Kings One of the issues it turned on was the institution of kingship. While some tracts talk of a strong national king, and the division of the island into five provinces, it is fairly evident that by the historical period, marked with the earliest texts, that Ireland was divided into about 150 'tuaths', somewhat reminiscent of Maciavelli's Italy in 'The Prince'. Tommy Makem, the traditional Irish musician, has been quoted as as saying there is evidence that the Brehon Laws in fact formed the foundation of the Magna Carta. There may be some truth to this, since the Brehon Laws certainly were ancient at the time of this early Anglo-Saxon document. If we look at the Magna Carta as a basic limitation on the Kings executive power to legislate and directly affect the judiciary, then the precedent was certainly present in the Brehon Laws. Ireland employed many mechanisms to keep the national and to an extent local law, out of reach of the political leaders. Finally, if we note the singnators to the Magna Carta, were often Irish landowners, such as descendants of Marcher Lords who invaded Ireland, the it is not such a great leap of logic at all.

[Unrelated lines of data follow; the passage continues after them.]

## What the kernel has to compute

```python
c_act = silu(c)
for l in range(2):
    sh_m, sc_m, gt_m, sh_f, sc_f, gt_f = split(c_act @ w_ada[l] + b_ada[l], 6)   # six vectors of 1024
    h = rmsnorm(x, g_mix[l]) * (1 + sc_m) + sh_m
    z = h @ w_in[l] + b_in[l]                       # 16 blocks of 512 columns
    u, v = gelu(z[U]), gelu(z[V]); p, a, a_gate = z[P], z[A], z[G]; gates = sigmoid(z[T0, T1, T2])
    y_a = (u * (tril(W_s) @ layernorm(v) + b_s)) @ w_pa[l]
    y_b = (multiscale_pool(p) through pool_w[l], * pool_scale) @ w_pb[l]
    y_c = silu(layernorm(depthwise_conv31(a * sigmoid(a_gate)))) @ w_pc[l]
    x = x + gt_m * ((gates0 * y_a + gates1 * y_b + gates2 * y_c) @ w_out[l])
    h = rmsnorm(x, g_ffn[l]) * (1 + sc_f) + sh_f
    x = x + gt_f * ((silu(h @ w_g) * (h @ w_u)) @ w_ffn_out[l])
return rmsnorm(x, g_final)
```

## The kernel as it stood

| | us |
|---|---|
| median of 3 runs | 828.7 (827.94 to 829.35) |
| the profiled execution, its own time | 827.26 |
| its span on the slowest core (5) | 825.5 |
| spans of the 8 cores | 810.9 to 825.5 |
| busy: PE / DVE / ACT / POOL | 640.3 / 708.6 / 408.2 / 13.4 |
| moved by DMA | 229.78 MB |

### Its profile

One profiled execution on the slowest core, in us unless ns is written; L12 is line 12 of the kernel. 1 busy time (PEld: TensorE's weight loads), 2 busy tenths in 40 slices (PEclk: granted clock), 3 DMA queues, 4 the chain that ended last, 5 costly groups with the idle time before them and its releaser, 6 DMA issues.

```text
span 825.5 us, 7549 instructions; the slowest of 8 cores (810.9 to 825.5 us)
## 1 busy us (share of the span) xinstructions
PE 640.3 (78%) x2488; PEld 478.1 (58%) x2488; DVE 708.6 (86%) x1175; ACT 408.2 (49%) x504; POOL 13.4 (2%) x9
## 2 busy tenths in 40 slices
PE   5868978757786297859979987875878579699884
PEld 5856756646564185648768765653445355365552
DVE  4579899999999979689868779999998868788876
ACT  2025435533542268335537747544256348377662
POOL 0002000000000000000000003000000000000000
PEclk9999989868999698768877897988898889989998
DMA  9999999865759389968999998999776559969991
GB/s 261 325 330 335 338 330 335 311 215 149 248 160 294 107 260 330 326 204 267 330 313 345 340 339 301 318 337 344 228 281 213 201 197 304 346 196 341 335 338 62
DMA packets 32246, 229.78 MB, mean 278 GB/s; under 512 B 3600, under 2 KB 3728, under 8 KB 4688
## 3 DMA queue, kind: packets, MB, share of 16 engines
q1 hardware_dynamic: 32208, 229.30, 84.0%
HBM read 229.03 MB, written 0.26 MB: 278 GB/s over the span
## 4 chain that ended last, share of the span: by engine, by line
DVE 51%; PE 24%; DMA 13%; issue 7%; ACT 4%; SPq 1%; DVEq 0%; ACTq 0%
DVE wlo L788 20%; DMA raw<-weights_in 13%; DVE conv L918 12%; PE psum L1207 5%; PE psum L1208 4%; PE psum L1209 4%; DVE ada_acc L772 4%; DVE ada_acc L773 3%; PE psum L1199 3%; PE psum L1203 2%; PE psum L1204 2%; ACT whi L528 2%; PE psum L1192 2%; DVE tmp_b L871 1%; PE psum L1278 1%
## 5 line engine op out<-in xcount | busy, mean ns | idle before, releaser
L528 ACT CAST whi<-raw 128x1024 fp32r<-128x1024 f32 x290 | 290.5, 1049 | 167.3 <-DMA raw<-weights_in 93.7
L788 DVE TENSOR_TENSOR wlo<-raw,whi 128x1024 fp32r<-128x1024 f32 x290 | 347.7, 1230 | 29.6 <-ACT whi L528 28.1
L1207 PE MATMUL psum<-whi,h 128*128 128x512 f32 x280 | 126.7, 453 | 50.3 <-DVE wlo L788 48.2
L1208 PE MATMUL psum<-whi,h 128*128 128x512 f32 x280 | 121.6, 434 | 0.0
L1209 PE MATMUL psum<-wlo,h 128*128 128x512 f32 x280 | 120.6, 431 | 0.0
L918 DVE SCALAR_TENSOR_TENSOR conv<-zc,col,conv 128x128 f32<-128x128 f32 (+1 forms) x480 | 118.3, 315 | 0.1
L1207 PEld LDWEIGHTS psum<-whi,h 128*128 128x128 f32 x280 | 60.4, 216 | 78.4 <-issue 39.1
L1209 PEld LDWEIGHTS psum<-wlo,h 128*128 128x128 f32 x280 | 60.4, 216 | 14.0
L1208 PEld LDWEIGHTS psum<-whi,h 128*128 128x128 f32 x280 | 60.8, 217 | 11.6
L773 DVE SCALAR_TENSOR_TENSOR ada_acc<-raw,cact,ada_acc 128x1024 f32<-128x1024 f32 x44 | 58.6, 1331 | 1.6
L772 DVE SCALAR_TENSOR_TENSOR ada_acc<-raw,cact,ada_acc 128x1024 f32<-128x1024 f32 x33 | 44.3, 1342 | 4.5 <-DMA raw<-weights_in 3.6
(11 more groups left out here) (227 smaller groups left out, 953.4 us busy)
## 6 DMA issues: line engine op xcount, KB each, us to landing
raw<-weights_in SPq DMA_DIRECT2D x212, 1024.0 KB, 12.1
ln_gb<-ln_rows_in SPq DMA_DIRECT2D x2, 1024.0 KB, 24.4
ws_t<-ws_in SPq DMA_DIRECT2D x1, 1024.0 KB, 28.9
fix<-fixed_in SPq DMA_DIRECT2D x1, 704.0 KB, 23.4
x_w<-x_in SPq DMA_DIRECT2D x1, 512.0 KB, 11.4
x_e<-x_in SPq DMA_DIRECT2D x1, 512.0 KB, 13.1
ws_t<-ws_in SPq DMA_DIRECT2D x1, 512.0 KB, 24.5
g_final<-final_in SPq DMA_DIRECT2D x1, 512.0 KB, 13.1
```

Hospitality and Neighbor Law
Criminal Law Irish law treated all felonies and misdemeanors as civil offenses (or torts, to use modern terminology), i.e., wrongs for which the law prescribed compensation in the form of damages. There was no concept of criminal law, and therefore none of the objects of modern criminal law, such as punishment and retribution, deterrence of would-be wrongdoers or reform of wrongdoers. There is no evidence that the early Irish thought in those terms, and therefore the liability men incurred by wrongdoing was strictly a damage liability, not a punishment or penal liability. There were no crimes against society as such, (with the exception of the betrayal of the tuath to an enemy), only injuries done by individuals to other individuals. One of the targets for the assassination of Irish law by Anglo-Saxons
was the pecuniary fine which was imposed sometimes on the individual
author of a homicide, sometimes on his tribe, the Eric fine. (similar
to the Wehr Geld of the Germans). It represented as evidence of the
slight value attached by these races to human life. Here (it is said)

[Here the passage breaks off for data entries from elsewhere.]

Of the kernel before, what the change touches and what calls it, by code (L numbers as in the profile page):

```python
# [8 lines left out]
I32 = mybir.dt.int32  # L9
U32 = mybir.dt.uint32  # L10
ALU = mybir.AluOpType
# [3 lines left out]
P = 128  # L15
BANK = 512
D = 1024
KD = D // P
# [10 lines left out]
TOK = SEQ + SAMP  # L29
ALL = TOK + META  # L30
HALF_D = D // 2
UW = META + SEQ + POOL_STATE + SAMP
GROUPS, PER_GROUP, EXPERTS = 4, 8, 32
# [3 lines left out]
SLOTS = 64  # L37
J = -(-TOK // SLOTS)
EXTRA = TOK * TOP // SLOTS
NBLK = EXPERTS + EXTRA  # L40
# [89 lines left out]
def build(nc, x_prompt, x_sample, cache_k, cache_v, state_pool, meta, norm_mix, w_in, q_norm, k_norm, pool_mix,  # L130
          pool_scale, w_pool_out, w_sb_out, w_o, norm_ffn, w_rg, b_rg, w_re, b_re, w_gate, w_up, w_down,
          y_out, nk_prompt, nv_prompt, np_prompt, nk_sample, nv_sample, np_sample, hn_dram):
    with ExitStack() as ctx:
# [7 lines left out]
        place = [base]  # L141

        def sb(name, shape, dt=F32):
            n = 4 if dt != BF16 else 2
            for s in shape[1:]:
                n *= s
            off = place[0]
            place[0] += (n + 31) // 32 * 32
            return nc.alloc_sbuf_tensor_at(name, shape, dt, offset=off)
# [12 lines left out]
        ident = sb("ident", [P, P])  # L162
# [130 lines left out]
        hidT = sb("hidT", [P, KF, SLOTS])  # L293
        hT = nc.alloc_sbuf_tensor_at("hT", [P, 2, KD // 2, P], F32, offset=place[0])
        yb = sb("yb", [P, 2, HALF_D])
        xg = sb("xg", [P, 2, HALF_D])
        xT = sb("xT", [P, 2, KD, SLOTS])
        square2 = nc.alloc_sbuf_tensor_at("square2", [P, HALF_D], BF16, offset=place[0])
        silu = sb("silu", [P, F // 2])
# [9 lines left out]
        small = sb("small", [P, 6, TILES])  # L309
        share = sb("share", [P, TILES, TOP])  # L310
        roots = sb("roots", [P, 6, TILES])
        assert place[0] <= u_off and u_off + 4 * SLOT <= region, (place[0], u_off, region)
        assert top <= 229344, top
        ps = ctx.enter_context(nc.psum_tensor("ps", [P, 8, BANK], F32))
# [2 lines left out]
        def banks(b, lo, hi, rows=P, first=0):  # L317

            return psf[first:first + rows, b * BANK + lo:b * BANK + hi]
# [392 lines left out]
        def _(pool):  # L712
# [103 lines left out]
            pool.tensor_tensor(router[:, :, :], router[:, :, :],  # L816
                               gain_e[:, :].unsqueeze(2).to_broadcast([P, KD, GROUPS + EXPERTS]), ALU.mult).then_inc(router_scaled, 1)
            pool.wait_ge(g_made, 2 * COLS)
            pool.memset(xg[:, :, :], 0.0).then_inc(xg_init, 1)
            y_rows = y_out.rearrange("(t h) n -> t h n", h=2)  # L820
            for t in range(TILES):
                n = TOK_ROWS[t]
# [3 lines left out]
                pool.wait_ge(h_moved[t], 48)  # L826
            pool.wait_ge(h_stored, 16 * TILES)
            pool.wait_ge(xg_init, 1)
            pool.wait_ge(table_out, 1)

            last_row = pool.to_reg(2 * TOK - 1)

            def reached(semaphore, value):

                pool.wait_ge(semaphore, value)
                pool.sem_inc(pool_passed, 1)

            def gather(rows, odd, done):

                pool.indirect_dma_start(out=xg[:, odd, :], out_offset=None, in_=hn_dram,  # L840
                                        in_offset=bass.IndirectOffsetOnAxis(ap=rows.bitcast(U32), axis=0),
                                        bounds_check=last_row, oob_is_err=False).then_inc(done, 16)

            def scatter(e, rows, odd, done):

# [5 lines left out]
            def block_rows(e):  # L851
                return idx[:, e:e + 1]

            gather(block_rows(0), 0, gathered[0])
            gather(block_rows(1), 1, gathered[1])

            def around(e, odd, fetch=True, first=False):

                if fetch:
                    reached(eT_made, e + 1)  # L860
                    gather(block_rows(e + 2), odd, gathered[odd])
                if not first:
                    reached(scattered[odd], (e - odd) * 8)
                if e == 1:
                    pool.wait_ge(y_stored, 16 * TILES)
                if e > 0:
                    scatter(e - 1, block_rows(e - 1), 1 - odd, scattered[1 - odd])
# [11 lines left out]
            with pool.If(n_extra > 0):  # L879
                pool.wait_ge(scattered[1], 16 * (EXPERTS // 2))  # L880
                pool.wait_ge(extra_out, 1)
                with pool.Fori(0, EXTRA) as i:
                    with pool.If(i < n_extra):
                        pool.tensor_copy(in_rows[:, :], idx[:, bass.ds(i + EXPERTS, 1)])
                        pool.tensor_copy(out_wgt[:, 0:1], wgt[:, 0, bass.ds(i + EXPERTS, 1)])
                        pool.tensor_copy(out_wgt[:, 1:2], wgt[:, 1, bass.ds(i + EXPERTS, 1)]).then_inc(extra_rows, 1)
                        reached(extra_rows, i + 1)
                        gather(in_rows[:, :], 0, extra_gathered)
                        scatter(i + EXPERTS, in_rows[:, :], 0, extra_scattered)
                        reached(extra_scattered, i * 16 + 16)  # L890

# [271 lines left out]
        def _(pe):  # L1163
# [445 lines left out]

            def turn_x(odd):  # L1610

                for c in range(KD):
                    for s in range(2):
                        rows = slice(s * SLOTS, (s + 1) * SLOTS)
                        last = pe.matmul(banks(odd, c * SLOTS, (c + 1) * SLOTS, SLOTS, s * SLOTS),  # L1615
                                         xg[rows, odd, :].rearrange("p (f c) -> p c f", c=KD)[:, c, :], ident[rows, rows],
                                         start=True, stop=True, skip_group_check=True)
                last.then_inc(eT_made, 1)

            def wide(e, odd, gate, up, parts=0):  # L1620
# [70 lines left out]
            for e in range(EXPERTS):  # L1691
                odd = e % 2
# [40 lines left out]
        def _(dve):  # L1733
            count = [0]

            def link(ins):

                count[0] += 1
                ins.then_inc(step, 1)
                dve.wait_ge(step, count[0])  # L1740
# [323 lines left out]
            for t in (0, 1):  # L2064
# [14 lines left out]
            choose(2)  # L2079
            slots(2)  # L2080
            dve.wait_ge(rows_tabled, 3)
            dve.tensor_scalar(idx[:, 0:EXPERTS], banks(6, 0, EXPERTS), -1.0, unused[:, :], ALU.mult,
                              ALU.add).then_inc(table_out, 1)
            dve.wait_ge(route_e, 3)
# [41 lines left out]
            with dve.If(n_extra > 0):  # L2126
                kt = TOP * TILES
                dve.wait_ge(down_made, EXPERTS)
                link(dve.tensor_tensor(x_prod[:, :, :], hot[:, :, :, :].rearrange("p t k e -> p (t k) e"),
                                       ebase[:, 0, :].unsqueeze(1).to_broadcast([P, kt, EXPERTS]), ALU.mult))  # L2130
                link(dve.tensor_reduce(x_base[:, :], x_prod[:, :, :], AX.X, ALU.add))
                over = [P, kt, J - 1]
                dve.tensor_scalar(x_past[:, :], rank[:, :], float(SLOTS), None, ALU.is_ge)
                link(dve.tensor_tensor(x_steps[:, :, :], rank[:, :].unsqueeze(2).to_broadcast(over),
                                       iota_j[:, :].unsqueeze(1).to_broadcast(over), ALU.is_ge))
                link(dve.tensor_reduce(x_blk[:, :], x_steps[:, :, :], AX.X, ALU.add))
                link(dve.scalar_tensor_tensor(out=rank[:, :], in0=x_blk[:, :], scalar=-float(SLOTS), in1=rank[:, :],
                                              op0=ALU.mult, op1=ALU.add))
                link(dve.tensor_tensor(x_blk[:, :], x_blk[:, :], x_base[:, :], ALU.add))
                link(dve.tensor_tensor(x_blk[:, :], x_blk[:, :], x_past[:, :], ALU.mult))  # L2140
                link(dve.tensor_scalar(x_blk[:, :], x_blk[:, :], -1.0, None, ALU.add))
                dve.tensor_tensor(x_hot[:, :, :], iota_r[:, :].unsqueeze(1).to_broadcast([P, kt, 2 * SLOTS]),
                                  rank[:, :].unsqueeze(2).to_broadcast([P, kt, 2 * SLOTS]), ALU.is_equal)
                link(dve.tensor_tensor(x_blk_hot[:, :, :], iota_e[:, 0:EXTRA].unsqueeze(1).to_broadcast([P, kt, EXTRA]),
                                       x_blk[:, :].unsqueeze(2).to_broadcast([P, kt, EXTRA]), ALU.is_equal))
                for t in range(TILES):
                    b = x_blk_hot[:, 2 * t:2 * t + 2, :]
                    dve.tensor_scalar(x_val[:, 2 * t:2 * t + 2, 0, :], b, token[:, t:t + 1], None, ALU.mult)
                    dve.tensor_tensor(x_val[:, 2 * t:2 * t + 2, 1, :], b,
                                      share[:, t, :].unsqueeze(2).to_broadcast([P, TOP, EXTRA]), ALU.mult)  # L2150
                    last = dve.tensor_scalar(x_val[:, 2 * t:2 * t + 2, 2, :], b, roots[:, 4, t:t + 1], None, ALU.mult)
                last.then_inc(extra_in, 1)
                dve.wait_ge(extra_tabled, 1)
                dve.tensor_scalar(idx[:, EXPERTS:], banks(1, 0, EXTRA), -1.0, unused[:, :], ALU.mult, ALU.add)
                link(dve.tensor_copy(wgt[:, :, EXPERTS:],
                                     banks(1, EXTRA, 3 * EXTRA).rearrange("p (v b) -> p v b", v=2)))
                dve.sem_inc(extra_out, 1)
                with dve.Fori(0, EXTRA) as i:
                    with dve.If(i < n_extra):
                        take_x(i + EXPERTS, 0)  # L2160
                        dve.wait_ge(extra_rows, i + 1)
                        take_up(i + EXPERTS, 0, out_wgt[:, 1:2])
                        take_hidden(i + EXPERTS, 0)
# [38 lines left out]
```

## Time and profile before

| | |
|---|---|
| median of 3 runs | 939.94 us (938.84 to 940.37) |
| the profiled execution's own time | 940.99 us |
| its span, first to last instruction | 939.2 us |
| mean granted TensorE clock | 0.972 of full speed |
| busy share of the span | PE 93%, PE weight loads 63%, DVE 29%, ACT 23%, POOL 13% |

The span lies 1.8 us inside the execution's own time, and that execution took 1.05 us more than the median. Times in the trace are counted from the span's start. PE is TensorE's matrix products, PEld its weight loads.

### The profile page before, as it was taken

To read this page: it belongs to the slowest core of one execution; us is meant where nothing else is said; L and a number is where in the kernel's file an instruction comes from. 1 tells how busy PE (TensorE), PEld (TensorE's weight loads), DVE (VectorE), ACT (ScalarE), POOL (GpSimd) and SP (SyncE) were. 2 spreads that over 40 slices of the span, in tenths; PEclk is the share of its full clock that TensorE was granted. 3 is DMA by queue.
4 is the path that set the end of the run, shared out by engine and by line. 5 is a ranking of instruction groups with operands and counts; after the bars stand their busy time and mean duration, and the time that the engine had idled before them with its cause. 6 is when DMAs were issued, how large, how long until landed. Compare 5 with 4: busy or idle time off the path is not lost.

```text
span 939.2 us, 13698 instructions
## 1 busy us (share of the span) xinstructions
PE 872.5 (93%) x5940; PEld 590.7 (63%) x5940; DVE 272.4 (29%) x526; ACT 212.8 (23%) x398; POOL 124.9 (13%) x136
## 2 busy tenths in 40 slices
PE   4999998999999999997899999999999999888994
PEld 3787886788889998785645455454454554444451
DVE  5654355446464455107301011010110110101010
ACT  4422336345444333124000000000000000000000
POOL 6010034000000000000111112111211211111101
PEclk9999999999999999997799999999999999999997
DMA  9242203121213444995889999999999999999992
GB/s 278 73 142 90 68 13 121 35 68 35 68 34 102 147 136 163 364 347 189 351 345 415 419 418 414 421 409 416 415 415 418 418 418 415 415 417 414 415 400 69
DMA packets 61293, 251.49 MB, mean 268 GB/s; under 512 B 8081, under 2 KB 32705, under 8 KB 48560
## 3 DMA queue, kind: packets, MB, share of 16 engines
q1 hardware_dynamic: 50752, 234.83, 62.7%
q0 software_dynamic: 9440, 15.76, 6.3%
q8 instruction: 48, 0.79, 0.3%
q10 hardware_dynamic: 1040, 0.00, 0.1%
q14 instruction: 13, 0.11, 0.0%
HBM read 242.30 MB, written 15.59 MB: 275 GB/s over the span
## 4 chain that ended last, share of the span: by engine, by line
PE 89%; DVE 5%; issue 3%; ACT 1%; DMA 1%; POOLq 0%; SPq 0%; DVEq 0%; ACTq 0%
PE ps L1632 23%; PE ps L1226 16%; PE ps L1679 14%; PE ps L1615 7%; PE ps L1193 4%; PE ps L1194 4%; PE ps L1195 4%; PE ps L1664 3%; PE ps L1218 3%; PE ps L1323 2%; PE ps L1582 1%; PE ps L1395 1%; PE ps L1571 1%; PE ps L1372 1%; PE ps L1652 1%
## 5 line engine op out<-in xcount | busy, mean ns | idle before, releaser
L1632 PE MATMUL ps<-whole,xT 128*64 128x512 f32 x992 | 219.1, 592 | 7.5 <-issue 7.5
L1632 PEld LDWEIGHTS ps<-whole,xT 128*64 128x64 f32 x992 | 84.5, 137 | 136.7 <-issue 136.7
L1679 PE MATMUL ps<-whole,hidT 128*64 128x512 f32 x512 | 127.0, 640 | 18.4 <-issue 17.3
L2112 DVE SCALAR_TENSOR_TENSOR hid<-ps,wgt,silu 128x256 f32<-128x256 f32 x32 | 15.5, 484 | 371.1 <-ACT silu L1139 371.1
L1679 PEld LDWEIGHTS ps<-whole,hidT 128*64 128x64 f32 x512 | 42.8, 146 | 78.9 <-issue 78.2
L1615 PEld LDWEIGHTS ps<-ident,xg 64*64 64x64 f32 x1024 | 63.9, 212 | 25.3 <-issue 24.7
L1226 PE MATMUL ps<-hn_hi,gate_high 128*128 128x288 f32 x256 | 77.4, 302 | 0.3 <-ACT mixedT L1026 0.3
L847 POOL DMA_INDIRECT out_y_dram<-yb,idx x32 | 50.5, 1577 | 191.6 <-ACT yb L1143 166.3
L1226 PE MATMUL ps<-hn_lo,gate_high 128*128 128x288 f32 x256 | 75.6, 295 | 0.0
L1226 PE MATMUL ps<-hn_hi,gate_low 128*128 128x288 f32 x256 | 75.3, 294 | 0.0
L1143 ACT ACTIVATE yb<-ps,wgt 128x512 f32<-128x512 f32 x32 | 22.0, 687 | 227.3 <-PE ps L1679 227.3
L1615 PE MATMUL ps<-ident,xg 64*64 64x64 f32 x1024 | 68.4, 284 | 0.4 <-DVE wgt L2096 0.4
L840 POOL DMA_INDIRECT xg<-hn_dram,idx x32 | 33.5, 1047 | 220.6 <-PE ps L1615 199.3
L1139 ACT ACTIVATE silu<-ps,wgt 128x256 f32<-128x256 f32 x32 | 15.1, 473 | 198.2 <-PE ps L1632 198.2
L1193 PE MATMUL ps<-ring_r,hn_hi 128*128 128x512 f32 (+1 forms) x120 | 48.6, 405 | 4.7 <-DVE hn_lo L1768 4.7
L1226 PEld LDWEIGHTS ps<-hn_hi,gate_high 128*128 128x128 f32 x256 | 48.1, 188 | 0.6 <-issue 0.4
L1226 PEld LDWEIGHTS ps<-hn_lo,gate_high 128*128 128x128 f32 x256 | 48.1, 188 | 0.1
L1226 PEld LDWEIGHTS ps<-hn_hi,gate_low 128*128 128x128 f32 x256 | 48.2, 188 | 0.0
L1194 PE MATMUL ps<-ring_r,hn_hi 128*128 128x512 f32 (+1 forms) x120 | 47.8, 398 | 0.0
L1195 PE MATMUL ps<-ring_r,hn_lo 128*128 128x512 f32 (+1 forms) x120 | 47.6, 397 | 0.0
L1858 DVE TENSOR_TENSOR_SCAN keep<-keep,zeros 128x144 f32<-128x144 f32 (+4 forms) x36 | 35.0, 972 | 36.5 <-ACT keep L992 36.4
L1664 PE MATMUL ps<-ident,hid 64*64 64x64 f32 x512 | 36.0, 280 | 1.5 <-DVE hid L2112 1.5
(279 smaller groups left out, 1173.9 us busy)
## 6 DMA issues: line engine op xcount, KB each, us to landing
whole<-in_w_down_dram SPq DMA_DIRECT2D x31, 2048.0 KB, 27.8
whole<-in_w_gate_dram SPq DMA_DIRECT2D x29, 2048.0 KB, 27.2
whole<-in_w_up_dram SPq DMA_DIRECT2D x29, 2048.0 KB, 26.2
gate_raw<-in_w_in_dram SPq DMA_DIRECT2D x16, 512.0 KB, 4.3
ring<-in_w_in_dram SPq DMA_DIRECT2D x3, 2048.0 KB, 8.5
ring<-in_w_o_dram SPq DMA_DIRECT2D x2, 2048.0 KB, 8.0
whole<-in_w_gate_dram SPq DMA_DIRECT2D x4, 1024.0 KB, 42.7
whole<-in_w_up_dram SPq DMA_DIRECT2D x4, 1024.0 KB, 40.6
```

is a mere money compensation for killing an enemy. But this is a misapprehension
of the amount of the punishment inflicted. If we had learned that a
man who tools the life of another was deprived of the whole of his land
we should, I suppose, have been of opinion that the punishment was at
all events not trivial. But one of the new ideas which we owe to the
ancient Irish law, the Brehon law, is an adequate conception which we
for the first time gain of the importance to mankind of moveable property.
Capitale, cattle, capital, a long descended term, was the imperatively
required implement for the cultivation of land, at a time when land
was plentiful and perhaps common and undivided. The necessity imposed
on the family or tribe of a man who had taken a life of paying a portion
of this jealously guarded subject of ownership to another of the ancient
groups was not a slight but an exceedingly heavy penalty. (Yale. The
Avalon Project) Copyright Law There are reports that Brehon Law contains the first copyright law
in the western world. Colmcille in Tirconnell, supposedly copied the
gospel book of the holy Finian, and without permission. This caused
a war, resulting in his banishment from Ireland, he did. The judgement
remains--"To every cow its calf, and to every book its copy."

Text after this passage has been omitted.